Faith No More: How The British Are Losing Their Religion

Counter-cultural religion, Christian or Muslim, is thriving in the UK. But the God that many people still more or less believe in won’t be found in Church of England services

For the past two or three hundred years, at least since the civil war, most British Christianity has been like that. Then, in the last 50 years, it fell off a cliff.. In the last 30 years alone attendance at mainstream churches has just about halved. The way this has happened is also important: adults did not stop going to church, but they failed to transmit the habit to their children and now they are dying out. The culture has changed and the Christianity which was so deeply rooted in the old culture has had its roots torn up.

 

The British have lost faith in religion much faster and more completely than they have lost faith in God. The most recent survey to show this comes from Win/Gallup, which found that Britain appeared one of the most irreligious countries on earth, with only 30% calling themselves “religious”. On the other hand, only 13% said they were atheist – compare this with the Chinese figure of around 60%. It may be that the English, especially, regard atheism as a kind of religion, or at least a manifestation of an unhealthy interest in religious questions. But I think that the explanation is more complex. British Christianity is in trouble because Britain itself is disappearing.
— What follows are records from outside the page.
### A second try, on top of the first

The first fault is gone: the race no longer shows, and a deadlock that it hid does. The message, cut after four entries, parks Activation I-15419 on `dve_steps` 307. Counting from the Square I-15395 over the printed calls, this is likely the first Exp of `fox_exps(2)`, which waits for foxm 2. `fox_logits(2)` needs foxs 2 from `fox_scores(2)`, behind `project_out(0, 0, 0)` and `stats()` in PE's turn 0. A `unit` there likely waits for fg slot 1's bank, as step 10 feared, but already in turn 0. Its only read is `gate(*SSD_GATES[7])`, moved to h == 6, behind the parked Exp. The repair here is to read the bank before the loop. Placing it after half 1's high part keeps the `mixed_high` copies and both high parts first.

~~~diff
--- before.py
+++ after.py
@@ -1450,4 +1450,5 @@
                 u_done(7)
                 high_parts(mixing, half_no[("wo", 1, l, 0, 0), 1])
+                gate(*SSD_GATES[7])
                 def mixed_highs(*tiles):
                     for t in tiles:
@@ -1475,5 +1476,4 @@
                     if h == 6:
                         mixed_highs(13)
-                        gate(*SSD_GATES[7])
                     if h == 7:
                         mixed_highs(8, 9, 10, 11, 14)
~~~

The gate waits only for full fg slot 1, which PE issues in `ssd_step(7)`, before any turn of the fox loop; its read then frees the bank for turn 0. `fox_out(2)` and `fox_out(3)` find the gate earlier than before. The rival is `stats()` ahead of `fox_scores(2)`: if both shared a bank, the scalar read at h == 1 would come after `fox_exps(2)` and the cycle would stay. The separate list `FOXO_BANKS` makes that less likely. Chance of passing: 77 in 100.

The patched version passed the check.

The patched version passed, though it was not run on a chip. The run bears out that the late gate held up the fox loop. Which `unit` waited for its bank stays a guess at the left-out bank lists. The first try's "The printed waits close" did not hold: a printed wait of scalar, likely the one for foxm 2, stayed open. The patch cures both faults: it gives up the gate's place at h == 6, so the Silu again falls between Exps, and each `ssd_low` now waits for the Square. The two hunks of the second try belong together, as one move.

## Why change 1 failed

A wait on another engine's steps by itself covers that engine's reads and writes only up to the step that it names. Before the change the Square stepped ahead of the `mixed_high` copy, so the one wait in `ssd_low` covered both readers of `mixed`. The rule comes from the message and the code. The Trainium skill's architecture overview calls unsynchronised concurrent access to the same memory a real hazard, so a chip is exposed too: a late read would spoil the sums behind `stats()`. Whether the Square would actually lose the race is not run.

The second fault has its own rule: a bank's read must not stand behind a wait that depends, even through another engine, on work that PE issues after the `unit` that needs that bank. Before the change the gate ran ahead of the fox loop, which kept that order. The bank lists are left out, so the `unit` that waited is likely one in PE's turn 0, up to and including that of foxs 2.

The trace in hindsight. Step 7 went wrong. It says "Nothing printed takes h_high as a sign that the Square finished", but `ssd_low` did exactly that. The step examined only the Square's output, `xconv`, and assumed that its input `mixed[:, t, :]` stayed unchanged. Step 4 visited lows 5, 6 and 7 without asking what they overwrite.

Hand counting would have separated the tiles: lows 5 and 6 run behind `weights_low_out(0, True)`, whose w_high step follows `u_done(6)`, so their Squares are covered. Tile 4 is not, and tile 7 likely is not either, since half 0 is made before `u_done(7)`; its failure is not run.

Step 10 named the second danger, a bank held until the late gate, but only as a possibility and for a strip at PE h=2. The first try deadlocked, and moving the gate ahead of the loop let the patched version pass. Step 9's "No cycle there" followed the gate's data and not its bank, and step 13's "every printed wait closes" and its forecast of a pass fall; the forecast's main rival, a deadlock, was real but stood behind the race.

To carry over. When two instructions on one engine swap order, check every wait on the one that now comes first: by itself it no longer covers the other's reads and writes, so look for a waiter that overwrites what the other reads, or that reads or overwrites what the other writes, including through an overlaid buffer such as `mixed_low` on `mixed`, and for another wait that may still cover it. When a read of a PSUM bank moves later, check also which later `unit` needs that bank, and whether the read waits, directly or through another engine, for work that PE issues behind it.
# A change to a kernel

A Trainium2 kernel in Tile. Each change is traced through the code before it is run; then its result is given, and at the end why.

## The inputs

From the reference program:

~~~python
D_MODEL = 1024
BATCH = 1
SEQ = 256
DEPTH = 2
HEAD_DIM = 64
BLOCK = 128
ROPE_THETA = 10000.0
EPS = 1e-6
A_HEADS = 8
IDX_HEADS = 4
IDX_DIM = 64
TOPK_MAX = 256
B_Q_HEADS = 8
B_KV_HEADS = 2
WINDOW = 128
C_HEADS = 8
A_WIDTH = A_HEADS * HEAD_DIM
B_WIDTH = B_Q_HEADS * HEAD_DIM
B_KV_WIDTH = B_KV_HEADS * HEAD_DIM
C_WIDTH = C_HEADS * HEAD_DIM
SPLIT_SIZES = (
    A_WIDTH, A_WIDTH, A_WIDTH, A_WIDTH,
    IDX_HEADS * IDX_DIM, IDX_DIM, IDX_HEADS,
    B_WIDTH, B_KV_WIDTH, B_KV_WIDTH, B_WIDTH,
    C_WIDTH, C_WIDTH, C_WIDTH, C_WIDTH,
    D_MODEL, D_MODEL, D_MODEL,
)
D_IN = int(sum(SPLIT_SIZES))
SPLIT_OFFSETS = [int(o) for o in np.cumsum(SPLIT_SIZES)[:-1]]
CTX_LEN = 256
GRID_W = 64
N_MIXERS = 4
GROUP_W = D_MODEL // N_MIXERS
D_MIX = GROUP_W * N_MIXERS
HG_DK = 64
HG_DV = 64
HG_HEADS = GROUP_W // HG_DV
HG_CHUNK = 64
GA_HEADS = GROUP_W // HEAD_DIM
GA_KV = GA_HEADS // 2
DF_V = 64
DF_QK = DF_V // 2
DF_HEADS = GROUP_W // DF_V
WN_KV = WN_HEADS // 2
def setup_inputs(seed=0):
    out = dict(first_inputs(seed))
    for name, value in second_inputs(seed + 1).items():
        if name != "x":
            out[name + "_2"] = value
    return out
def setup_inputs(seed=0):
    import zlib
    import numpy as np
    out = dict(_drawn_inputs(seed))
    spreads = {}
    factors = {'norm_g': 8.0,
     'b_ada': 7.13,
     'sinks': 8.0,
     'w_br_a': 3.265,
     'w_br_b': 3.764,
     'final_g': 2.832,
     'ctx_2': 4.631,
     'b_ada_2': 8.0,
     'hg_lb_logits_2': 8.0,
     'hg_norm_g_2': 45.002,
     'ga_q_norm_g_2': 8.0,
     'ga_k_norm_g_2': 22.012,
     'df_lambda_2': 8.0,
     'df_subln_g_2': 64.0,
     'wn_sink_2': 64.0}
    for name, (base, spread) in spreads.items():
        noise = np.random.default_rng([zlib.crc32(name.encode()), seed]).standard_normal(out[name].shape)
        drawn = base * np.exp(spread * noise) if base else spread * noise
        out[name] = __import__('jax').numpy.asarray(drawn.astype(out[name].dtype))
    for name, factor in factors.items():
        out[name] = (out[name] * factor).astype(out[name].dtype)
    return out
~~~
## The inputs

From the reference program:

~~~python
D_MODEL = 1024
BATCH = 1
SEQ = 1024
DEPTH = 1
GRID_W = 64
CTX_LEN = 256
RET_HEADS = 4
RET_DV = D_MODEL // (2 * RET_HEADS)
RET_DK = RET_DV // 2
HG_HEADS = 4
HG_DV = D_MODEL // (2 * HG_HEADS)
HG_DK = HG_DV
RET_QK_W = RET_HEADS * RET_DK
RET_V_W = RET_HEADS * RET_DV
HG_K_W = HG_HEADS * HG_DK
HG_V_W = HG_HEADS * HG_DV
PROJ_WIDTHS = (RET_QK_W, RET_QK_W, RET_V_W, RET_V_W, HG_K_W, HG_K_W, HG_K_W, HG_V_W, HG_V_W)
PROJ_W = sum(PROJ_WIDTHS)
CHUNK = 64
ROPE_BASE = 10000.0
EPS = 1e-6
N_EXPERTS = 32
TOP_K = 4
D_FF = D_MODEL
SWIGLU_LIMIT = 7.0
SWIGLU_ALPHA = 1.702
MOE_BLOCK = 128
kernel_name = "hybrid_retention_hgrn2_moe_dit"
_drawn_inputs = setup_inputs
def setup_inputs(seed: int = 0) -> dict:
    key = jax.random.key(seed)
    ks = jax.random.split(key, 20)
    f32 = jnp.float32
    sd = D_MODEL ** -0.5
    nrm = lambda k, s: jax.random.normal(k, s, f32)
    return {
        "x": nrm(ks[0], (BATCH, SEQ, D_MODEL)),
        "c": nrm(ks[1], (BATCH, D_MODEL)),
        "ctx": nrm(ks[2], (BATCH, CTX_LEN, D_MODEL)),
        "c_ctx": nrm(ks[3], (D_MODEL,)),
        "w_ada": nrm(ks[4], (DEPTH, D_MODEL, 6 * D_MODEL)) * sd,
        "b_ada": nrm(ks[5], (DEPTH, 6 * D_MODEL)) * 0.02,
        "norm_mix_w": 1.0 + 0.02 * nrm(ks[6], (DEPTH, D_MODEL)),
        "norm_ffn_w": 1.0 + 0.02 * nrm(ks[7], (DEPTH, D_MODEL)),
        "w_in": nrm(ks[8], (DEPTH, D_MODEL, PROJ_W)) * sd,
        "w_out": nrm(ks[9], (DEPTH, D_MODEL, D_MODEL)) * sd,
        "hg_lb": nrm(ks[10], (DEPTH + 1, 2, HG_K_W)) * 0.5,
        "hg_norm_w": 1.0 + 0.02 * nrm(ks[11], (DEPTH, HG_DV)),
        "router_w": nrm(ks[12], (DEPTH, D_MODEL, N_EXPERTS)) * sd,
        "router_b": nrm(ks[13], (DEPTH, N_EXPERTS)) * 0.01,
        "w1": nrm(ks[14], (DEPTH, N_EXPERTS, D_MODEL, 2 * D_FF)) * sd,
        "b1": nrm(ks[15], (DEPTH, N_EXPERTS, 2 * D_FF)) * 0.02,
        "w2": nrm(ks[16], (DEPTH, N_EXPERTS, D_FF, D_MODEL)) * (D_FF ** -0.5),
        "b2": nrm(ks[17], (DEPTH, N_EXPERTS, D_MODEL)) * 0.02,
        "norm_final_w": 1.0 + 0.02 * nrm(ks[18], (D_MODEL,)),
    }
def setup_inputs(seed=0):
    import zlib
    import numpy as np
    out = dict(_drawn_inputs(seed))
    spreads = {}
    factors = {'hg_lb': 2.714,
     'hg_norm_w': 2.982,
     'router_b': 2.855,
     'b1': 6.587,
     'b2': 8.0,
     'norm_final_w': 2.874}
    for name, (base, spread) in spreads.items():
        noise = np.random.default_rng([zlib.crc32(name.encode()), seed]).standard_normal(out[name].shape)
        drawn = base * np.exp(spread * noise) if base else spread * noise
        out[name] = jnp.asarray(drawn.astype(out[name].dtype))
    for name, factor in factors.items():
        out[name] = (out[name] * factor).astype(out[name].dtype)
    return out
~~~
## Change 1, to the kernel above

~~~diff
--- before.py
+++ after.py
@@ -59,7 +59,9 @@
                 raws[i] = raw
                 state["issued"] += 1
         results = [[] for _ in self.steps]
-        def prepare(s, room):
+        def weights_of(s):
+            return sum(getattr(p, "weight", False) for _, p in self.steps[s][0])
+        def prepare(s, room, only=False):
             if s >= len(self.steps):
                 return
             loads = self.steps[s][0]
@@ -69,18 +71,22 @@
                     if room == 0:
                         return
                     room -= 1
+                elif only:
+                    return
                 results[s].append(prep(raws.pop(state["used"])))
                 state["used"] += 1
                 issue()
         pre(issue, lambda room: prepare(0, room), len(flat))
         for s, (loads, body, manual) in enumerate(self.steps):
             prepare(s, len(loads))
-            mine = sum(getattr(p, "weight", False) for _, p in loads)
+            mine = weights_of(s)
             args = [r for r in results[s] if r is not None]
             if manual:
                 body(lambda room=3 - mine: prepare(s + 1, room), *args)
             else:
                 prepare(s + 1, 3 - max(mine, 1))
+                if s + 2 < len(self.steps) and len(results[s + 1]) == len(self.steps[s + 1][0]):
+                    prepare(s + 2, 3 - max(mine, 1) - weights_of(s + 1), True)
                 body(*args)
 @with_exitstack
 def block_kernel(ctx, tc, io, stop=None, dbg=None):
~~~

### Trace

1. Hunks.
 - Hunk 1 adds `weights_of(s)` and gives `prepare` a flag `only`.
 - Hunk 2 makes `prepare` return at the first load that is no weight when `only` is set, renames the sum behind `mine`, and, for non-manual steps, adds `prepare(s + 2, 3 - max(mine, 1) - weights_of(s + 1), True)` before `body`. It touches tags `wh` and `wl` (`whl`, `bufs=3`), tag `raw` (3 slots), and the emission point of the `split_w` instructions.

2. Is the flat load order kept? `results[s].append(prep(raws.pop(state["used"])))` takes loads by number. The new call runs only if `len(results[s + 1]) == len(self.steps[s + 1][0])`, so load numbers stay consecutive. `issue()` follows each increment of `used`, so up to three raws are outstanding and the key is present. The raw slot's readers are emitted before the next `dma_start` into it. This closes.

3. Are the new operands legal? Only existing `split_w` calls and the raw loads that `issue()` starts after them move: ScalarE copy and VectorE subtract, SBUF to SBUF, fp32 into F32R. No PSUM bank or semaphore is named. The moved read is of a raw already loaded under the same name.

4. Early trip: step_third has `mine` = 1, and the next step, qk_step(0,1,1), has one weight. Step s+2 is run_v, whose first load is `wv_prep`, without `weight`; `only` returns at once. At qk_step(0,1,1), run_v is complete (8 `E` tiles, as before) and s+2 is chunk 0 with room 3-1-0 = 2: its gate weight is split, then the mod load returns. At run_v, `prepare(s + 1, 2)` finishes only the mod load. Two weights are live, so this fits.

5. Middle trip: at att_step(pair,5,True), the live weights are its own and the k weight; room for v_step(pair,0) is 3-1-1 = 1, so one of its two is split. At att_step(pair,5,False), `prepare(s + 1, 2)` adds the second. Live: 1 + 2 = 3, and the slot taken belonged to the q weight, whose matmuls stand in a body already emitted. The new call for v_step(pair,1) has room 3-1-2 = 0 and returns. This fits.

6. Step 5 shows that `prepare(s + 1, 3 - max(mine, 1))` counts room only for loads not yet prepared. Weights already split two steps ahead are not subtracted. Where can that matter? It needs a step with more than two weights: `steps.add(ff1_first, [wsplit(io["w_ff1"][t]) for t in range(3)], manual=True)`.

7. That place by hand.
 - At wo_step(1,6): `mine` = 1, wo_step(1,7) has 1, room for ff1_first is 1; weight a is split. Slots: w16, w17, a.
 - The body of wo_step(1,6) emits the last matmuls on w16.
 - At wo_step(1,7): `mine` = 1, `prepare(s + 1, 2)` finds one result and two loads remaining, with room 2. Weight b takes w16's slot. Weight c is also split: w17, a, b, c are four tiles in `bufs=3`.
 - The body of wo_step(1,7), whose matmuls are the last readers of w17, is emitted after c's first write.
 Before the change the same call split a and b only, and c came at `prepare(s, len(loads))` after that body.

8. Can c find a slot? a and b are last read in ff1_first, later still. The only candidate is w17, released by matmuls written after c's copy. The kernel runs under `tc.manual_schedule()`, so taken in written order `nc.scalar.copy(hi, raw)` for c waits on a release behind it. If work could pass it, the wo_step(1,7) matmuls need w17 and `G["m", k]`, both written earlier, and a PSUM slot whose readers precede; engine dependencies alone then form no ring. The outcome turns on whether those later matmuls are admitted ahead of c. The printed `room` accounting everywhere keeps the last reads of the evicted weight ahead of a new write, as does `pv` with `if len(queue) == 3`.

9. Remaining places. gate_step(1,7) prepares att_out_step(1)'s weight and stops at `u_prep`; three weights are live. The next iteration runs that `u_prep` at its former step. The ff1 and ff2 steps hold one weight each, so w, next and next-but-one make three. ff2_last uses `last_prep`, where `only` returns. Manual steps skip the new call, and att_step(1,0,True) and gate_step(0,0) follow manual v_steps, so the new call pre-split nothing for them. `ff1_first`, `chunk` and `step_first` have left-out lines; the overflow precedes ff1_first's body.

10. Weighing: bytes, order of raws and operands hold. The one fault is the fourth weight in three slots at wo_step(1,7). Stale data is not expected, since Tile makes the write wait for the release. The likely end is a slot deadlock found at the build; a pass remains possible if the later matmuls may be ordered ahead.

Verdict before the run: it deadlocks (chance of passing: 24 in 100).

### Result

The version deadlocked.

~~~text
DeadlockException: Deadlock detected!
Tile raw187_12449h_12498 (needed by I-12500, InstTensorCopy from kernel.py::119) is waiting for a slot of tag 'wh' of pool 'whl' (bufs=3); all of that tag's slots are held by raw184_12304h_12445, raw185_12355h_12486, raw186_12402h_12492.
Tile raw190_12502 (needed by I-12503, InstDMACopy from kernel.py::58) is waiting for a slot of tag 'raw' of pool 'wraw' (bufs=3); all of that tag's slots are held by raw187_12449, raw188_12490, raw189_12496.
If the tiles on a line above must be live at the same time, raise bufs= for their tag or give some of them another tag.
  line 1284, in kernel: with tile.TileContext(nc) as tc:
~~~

Immigrant religion is still thriving here, whether it is Christian or Muslim. But that is because it has an entirely different relationship to the surrounding culture. Religion comes in at least two sorts: cultural and counter-cultural. The second kind is all about belief. People who are religious in a counter-cultural way know what they believe, and could argue it out with people who disagree. This kind can be extremely strong, and it also draws strength from being in a minority. Someone whose beliefs, and still more clothes or habits cuts them off from wider society can often find their identity intensified and their belief more fervent as a result. Think of the fervour of Jehovah’s Witnesses, ultra-orthodox Jews, or Hare Krishnas in our own society and the steadfastness under persecution of minorities like the Ahmadiyya in Pakistan and Iran.

The second sort is not about conscious belief at all, but about assumptions: the things that everybody knows are true without ever needing to think about them. The American worship of their own constitution is another excellent example. You’d have to be a very strange American indeed to doubt that this was the most important document in political history and the best possible guidance for human life and society. The fact that this belief is quite hard to justify rationally doesn’t diminish its strength at all.